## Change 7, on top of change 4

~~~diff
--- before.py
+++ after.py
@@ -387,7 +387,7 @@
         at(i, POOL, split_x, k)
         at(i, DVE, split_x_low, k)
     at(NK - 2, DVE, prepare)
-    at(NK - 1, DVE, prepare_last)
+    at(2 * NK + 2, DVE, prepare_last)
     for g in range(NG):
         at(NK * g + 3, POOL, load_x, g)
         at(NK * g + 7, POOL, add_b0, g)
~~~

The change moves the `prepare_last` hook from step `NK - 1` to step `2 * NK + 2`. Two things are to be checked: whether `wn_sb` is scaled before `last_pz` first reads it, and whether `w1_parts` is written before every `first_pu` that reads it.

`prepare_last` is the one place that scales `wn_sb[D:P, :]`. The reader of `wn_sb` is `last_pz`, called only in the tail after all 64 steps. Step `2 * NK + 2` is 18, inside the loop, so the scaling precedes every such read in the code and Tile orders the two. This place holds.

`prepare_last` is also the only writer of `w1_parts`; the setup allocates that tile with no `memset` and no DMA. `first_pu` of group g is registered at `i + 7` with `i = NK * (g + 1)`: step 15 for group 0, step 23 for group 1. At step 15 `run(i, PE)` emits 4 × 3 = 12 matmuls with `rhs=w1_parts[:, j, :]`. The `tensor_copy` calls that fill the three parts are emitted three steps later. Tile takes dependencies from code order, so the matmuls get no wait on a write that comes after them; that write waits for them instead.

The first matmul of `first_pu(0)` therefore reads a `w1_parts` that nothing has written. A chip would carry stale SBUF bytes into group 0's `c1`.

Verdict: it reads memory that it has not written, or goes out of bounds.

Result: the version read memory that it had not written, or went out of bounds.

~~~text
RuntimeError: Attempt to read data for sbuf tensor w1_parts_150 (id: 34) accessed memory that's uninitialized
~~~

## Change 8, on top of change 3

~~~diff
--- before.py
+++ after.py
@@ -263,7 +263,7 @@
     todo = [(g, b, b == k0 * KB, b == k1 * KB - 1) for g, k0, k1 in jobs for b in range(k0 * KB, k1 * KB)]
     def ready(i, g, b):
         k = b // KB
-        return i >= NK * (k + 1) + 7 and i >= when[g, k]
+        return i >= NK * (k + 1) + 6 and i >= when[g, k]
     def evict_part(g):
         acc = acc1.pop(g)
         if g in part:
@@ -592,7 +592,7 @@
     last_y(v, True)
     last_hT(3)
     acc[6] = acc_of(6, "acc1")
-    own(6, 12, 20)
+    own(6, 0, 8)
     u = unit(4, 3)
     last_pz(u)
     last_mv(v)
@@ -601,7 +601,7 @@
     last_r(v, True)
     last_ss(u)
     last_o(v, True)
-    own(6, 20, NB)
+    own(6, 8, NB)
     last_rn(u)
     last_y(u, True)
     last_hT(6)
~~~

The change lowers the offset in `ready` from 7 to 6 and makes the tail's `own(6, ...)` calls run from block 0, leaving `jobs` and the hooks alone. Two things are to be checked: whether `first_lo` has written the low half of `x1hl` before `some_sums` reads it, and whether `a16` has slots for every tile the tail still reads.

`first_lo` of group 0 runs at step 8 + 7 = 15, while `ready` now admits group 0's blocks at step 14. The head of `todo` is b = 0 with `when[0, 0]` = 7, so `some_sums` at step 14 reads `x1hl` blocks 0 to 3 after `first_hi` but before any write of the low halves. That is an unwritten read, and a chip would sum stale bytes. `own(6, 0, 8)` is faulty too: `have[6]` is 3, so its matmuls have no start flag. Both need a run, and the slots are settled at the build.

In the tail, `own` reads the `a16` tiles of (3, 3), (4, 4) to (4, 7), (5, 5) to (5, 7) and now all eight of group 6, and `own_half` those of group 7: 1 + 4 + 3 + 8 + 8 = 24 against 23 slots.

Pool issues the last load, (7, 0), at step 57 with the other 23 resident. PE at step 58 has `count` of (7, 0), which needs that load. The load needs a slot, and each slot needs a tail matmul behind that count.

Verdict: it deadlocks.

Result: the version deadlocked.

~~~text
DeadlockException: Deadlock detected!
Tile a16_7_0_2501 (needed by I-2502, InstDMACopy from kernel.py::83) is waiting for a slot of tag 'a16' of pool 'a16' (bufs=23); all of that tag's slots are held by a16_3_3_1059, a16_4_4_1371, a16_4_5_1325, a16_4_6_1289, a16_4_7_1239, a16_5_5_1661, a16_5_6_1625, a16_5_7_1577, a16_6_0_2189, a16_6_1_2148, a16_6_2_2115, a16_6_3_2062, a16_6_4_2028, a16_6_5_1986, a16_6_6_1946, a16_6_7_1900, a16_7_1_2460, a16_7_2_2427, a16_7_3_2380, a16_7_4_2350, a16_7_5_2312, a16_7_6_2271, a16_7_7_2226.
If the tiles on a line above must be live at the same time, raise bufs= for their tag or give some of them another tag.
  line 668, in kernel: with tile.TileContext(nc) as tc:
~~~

━━━━━━━━━━━━━━━━━━━━━━━━━━━━━━

## HOW TO COMPLETE THIS TASK
Each line above where the word "tiles" occurs should be copied out.

## ANSWER BOX
In the tail, `own` reads the `a16` tiles of (3, 3), (4, 4) to (4, 7), (5, 5) to (5, 7) and now all eight of group 6, and `own_half` those of group 7: 1 + 4 + 3 + 8 + 8 = 24 against 23 slots.
If the tiles on a line above must be live at the same time, raise bufs= for their tag or give some of them another tag.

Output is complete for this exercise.